As productivity declines, long-term growth will be stunted. Eventually, inflationary pressures will build, forcing market interest rates to rise. The longer market rates remain below the natural rate the greater the purge will be once higher rates induce a recession, causing a sharp rise in defaults among malinvestments made during the period of cheap credit.

Today looks a lot like 2004 or 2005, when investors were blissfully ignorant of what awaited. It is still early, but I get increasingly concerned the longer I see undisciplined investors clamoring for bonds with suspect credit worthiness at ludicrously low yields.

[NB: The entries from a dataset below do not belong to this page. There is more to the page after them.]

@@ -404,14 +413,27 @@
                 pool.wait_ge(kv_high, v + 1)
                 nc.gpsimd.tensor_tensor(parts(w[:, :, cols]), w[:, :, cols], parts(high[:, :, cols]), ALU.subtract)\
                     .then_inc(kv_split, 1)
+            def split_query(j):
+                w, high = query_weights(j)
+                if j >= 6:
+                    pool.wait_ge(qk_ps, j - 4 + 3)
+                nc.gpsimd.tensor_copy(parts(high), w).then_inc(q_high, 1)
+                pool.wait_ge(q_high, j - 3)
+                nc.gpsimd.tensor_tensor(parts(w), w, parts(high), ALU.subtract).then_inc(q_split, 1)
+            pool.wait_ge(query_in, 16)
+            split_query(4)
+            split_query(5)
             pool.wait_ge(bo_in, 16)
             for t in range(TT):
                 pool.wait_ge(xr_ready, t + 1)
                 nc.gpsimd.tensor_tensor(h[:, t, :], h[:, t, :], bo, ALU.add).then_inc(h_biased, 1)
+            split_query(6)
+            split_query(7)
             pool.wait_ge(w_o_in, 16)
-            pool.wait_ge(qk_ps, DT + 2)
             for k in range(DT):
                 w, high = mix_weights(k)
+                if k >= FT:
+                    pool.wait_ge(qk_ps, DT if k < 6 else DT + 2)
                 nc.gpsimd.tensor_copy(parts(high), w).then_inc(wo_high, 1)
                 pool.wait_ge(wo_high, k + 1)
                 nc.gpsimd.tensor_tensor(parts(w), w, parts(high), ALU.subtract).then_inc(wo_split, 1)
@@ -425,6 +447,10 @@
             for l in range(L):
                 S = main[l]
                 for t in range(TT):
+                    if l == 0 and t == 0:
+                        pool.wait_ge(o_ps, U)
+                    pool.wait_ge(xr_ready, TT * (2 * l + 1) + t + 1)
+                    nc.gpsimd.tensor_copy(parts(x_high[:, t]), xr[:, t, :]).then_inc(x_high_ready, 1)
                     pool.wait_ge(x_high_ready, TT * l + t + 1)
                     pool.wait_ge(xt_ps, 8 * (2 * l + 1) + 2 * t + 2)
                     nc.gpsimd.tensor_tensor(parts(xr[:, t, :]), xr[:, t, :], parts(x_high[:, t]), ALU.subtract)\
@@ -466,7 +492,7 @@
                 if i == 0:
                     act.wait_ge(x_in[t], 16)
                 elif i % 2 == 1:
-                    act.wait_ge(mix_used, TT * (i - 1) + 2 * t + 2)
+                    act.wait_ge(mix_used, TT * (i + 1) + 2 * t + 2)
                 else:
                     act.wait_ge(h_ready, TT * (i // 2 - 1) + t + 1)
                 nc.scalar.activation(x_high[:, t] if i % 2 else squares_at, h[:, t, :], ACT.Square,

Higher rates, higher prices, or both are on the horizon. Before long, some of those bonds may become toxic waste.

The good news is there remains time to take action. Policymakers can still make adjustments to avoid the worst phase of the credit cycle. To reduce the continued accommodation of these marginal investments, the US central bank should normalize rates soon. For investors, the time has come to consider opportunities to book gains in assets that in the reasonable light of day a prudent investor would never buy.

Fri, 08/28/2015 - 18:14 | 6483224 RMolineaux
RMolineaux's picture

Guggenheim makes a very plausible case.  I would suggest only that two additional items be considered:

Their argument, IMO, demonstrates a weakness that the Fed also suffers from:  it looks only at effects on the US economy.  With international trade and capital flows exerting strong influence on current conditions, we also need to analyze the effects of Chinese and emerging market capital flows.  This analysis may temper decisions based solely on US conditions.

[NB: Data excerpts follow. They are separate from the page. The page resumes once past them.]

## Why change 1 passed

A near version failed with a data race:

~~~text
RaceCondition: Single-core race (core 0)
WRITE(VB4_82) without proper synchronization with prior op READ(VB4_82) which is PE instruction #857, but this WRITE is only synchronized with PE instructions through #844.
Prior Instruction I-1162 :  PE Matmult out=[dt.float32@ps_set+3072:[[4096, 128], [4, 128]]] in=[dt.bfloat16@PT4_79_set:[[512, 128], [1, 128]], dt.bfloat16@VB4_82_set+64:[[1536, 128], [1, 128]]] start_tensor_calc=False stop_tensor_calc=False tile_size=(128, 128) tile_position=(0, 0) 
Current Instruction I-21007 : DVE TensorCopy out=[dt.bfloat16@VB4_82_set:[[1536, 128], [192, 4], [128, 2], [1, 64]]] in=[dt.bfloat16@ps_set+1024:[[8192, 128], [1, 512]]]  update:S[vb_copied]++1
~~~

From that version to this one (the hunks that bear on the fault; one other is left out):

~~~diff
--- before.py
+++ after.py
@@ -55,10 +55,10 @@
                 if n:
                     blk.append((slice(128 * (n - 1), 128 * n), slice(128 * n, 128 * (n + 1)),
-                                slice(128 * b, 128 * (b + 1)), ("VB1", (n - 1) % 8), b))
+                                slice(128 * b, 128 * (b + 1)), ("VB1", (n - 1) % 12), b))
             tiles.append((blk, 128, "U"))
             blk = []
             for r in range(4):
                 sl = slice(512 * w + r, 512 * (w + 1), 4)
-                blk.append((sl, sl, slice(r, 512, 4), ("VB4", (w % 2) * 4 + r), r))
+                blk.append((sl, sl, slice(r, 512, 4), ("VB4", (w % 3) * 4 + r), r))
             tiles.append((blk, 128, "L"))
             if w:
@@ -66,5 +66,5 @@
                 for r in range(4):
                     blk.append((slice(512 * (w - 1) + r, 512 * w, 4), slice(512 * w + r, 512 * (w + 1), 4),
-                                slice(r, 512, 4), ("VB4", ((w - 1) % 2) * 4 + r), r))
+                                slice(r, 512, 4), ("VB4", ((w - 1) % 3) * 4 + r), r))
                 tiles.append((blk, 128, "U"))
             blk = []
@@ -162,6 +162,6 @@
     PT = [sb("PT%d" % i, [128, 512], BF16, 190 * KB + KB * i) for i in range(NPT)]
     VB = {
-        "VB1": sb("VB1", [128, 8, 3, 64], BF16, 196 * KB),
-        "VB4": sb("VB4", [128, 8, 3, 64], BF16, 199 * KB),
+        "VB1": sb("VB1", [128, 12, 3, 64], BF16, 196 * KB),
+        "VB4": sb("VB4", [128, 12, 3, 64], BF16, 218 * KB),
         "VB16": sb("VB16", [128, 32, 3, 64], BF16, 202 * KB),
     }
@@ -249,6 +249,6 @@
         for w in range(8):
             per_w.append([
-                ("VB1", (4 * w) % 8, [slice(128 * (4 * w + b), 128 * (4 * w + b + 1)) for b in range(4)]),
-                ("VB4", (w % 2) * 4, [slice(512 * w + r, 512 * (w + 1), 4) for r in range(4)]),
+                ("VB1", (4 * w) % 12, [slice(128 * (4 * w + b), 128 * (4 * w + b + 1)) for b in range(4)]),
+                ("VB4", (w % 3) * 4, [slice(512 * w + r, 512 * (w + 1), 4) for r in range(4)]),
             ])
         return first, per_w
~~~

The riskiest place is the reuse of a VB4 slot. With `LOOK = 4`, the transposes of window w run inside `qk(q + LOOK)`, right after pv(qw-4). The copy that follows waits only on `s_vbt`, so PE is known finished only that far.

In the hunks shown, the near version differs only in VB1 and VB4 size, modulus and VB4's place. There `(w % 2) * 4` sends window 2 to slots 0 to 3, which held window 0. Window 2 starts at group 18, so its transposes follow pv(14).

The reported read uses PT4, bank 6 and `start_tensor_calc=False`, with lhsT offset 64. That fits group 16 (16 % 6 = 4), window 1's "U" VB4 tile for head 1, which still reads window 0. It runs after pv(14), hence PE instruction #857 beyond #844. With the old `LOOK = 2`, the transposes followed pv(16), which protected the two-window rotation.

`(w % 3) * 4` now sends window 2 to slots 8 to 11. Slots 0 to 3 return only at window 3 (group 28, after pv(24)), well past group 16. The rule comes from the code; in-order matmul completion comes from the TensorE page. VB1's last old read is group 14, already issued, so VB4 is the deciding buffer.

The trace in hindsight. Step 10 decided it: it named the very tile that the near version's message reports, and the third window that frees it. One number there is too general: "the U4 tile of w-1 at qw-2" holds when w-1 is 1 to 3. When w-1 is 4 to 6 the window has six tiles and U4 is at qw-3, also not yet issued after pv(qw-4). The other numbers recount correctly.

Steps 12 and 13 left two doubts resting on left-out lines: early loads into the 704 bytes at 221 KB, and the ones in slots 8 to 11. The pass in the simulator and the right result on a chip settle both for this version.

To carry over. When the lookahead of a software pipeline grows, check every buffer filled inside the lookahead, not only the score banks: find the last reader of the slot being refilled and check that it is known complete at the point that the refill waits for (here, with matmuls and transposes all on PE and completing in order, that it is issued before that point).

There is also the larger question of whether continuous growth is a viable goal long term.  There may come a time when the impact on resources, together with shrinking demographics, will require us to find a way to stable economic conditions with less "growth."  There will be a clear need to accept lower "standards of living" at the same time as we attempt to prevent social disruption.  Neo-liberal capitalism has no answers to this question.  Maybe Bernie has the answer.

Fri, 08/28/2015 - 17:16 | 6483126 the grateful un...
the grateful unemployed's picture

then they have probably been buying belgium bonds. sometime in the near future the money supply figures are going to come in and they will be off the chart. velocity still near zero. no panic yet, there would be more panic if it was obvious what they were doing. what are they doing? theyre staring into the deflationary abyss, and Yellen has decided they can keep throwing money into the hole and listen to see if it hits bottom. there is no hyperinflation as long as you cant hear the money that you throw into that hole hit bottom. keep printing that has been the plan all along. things dont fuck up because of the black swan, or the horse throws you or an asteroid hits you, they fuck up because you have the wrong policy and you never change.the fed is never going to tighten credit, the only way the fed will do anything different is when the people who have been in there all along are fired and some new people come in for the express purpose of cleaning house. so be very careful who president Trump would make his fed chief. this is what the stock market is saying

Fri, 08/28/2015 - 17:52 | 6483198 RMolineaux
RMolineaux's picture

The next Fed chief has already been selected by those who are most interested in long term policy.  This is Stanley Fischer, ex chairman of the central bank of Israel.  It does not matter who the president is.  The dye is cast.  Any attempt at putting someone else in the job will be met, not only with massive pressure from the existing establishment, but also by accusations of anti-semitism.

Fri, 08/28/2015 - 19:41 | 6483438 Youri Carma
Youri Carma's picture

Two things not visible in FED's balance sheet, reinvestments of maturing securities and repo's. So defacto QE didn't end at all. https://apps.newyorkfed.org/markets/autorates/tomo-results-display?SHOWM...

China's doing the same: China's Central Bank Intensifies Assault on Financing Costs With Cash Injections http://www.bloomberg.com/news/articles/2015-08-27/pboc-injects-23-4-bill...

Fri, 08/28/2015 - 19:44 | 6483466 khakuda
khakuda's picture

This is nonsense. They are still reinvesting all maturities of both mortgages and treasuries.